Par conclusions régulièrement visées et communiquées, madame [L] fait notamment valoir qu'elle a régulièrement effectué des heures supplémentaires dès 2001, que le CIC, outre un accord implicite, a parfaitement eu connaissance du temps de travail réellement accompli, notamment via les "journées comptables" qu'il a été obligé de verser aux débats en exécution de l'ordonnance de référé, et que le CIC refuse toujours de produire les "journées comptables" de la période non prescrite de 2005 et 2006.
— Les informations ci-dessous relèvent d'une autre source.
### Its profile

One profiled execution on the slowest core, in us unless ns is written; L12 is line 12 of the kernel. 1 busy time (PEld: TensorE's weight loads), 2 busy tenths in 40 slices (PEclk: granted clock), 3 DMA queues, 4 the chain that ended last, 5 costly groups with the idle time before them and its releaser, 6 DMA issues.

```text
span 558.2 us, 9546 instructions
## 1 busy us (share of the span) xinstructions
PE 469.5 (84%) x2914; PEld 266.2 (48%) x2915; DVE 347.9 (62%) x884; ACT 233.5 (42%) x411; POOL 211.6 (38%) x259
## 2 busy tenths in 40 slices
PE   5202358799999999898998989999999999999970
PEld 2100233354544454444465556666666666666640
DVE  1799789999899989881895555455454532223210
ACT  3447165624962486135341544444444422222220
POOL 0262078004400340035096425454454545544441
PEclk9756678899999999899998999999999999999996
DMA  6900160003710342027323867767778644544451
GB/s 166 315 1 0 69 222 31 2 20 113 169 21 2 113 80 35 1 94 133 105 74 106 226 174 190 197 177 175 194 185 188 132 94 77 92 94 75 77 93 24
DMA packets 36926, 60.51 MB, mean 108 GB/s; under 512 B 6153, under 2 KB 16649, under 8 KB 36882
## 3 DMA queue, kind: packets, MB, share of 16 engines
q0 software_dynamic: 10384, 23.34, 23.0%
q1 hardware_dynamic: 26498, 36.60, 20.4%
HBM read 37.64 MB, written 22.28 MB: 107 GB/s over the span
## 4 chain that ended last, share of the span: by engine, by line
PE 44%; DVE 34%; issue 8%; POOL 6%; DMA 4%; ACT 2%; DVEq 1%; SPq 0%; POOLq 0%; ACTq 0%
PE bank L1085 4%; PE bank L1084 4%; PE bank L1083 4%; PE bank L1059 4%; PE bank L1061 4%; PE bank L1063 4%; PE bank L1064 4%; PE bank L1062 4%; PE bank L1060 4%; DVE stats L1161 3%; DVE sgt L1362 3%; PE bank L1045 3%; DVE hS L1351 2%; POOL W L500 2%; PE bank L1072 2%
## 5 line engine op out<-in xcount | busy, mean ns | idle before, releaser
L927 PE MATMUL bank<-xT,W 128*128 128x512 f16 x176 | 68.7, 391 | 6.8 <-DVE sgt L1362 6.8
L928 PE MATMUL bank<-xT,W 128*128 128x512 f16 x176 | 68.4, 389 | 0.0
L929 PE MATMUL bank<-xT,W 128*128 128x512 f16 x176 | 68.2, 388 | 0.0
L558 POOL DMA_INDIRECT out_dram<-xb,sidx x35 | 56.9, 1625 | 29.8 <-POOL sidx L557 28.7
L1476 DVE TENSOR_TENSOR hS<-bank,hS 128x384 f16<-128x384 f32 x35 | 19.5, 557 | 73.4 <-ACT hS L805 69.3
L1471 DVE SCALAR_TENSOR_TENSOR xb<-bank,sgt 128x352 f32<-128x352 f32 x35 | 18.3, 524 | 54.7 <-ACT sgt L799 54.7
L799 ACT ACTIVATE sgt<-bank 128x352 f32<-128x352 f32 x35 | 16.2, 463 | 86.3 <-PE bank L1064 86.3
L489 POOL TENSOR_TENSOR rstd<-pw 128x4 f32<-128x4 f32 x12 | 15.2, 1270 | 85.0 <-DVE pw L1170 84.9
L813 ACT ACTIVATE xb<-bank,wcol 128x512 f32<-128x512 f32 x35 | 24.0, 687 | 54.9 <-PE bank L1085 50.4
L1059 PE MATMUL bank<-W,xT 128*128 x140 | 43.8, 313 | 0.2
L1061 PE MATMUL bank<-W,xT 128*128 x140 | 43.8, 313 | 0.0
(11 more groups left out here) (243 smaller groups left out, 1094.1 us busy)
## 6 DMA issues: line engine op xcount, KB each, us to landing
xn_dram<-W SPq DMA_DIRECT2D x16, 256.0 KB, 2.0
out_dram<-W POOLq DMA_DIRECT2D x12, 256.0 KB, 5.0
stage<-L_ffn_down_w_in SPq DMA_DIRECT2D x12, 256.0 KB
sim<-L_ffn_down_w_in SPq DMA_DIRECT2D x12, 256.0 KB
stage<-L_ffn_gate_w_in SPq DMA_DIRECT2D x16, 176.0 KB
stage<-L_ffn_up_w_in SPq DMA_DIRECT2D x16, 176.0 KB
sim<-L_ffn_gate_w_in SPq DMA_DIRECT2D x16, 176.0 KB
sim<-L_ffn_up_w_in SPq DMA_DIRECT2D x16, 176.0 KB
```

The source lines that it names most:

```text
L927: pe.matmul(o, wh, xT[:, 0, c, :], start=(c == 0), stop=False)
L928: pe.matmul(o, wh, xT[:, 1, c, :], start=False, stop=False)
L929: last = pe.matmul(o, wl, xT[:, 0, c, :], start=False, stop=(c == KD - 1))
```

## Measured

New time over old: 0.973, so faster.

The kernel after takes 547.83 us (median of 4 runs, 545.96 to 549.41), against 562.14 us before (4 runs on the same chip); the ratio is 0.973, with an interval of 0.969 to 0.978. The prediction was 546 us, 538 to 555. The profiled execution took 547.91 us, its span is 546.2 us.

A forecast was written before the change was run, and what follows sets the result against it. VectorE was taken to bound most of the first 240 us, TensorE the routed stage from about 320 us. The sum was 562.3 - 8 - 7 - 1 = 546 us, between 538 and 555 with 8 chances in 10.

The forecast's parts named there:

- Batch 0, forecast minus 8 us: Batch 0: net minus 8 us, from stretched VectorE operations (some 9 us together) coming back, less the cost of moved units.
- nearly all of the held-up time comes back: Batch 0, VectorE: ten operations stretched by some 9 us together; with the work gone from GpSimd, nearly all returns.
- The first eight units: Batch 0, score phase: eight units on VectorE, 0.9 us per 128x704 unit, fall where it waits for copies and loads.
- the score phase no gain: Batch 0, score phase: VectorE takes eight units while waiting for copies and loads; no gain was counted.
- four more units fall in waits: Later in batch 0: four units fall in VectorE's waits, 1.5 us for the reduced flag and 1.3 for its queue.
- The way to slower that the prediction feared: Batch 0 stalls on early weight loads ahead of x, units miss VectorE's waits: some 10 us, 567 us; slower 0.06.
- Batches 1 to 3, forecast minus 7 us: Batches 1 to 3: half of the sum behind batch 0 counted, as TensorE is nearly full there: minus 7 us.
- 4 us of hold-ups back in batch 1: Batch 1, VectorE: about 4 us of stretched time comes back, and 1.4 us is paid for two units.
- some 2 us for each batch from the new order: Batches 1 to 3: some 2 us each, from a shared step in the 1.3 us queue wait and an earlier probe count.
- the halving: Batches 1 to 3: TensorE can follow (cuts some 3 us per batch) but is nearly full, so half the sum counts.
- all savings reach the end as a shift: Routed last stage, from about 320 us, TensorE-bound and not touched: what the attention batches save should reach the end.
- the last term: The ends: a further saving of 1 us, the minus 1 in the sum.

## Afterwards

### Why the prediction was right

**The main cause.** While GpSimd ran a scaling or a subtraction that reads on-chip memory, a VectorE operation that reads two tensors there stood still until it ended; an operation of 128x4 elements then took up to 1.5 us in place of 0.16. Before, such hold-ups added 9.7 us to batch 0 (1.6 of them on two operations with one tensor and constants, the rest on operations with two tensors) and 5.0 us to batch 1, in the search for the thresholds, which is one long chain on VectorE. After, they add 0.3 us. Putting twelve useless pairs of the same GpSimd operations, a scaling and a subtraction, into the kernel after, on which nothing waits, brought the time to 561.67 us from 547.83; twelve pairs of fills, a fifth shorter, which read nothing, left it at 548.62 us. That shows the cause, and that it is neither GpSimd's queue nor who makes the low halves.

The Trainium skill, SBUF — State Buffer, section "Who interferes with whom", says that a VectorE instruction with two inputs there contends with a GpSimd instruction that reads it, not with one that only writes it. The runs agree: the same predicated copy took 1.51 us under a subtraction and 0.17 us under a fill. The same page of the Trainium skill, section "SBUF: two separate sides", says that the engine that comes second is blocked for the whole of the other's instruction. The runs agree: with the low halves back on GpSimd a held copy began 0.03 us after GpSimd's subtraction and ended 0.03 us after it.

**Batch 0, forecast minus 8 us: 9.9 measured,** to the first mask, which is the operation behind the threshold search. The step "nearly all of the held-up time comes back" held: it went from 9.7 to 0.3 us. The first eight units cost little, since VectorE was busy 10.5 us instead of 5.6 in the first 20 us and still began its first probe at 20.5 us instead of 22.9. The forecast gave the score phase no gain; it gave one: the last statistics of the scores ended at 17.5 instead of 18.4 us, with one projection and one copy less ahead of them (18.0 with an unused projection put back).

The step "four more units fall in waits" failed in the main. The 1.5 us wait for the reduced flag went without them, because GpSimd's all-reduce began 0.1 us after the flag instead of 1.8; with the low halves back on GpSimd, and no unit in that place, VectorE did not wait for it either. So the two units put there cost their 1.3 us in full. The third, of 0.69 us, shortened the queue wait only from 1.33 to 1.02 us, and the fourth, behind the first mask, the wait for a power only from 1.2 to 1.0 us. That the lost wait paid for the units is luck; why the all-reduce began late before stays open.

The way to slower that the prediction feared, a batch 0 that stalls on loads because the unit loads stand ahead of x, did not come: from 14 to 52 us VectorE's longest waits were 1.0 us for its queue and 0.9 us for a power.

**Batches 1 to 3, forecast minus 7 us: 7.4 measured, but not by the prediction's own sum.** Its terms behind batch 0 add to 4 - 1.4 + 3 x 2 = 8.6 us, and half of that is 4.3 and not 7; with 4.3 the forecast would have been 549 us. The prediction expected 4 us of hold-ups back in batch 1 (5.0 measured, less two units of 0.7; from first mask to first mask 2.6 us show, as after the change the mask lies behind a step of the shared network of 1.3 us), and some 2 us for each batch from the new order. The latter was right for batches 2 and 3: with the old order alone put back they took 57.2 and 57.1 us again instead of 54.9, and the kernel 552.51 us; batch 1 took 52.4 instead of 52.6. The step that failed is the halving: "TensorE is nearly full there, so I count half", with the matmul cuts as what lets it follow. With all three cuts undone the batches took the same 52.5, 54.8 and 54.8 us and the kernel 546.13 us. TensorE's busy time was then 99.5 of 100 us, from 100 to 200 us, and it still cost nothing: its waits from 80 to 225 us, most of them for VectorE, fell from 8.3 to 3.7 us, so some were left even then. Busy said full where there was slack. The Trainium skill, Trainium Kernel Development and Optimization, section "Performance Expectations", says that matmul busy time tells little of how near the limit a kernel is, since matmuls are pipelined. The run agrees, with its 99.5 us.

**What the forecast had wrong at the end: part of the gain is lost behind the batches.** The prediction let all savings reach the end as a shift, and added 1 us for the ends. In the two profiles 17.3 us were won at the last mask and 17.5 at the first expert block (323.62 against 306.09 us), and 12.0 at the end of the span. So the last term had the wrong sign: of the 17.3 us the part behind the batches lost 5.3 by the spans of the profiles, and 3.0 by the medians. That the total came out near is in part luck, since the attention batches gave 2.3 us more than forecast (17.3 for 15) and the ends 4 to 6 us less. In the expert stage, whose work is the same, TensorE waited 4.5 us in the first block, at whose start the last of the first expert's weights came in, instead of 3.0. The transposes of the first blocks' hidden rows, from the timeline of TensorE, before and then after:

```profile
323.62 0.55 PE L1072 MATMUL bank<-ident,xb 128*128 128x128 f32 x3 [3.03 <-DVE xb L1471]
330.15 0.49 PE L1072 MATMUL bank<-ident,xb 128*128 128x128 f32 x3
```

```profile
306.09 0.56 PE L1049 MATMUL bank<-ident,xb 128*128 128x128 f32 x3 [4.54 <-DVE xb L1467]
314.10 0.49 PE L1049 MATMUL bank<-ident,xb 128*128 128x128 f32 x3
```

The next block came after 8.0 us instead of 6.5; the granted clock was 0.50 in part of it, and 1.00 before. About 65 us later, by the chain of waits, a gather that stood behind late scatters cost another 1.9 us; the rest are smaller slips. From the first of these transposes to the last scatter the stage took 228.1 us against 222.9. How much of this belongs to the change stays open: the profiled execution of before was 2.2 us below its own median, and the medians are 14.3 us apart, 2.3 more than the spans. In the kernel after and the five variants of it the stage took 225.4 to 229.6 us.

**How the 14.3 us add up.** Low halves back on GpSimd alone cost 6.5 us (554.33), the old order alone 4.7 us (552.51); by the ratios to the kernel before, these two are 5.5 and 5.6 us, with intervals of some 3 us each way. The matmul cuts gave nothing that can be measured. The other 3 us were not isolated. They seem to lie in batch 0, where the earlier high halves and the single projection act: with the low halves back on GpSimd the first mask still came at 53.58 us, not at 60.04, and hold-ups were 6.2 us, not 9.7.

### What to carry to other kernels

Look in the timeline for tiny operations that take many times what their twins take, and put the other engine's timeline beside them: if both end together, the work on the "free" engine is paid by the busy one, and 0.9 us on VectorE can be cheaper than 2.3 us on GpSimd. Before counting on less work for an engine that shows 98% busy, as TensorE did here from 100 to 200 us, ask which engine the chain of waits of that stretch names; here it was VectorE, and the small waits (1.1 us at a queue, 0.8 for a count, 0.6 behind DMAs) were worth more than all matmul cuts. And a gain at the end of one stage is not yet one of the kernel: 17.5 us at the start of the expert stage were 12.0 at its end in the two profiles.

Sur l'exécution déloyale du contrat de travail, elle soutient que le CIC l'a privée de formations, pourtant demandées à plusieurs reprises, qu'elle a été maintenue volontairement à son poste d'origine, le CIC l'empêchant d'évoluer alors qu'elle effectuait des missions de niveaux supérieurs à son niveau E.

Sur la discrimination syndicale, elle excipe que le CIC a entravé l'exercice de ses mandats, que le CIC a bloqué le déroulement de sa carrière en la laissant sur le même poste pendant 13 ans alors que la moyenne sur ce poste est de 5 ans, malgré des évaluations pleinement satisfaisantes, qu'elle a été privée d'augmentation individuelle de salaire depuis octobre 2013 qu'elle n'a pas bénéficié de tickets restaurant ni de jours supplémentaires de repos en raison de son temps partiel, qu'elle n'a plus d'entretien annuel depuis 2005, ni de formation depuis 2009, qu'elle a été mise à l'écart à partir de sa reprise d'activité du 5 novembre 2012.

Sur le harcèlement moral ou le manquement à l'obligation de sécurité de résultat madame [L] fait valoir que de nombreuses promotions lui ont été refusées sans explication, qu'à partir de 2005, une dégradation des conditions de travail apparaît, notamment par son éviction unilatérale de certains dossiers, une multiplication des reproches à son encontre, des mutations successives contre son gré alors que les mutations préalablement sollicitées lui étaient refusées, que ces éléments ont fortement dégradé son état de santé.

Par conclusions régulièrement visées et communiquées, le CIC demande la confirmation du jugement déféré sauf en ce qu'il a condamné le CIC LYONNAISE DE BANQUE à verser à Madame [L] la somme de 1389,32 euros à titre de rappel de salaire sur heures supplémentaires outre les congés payés.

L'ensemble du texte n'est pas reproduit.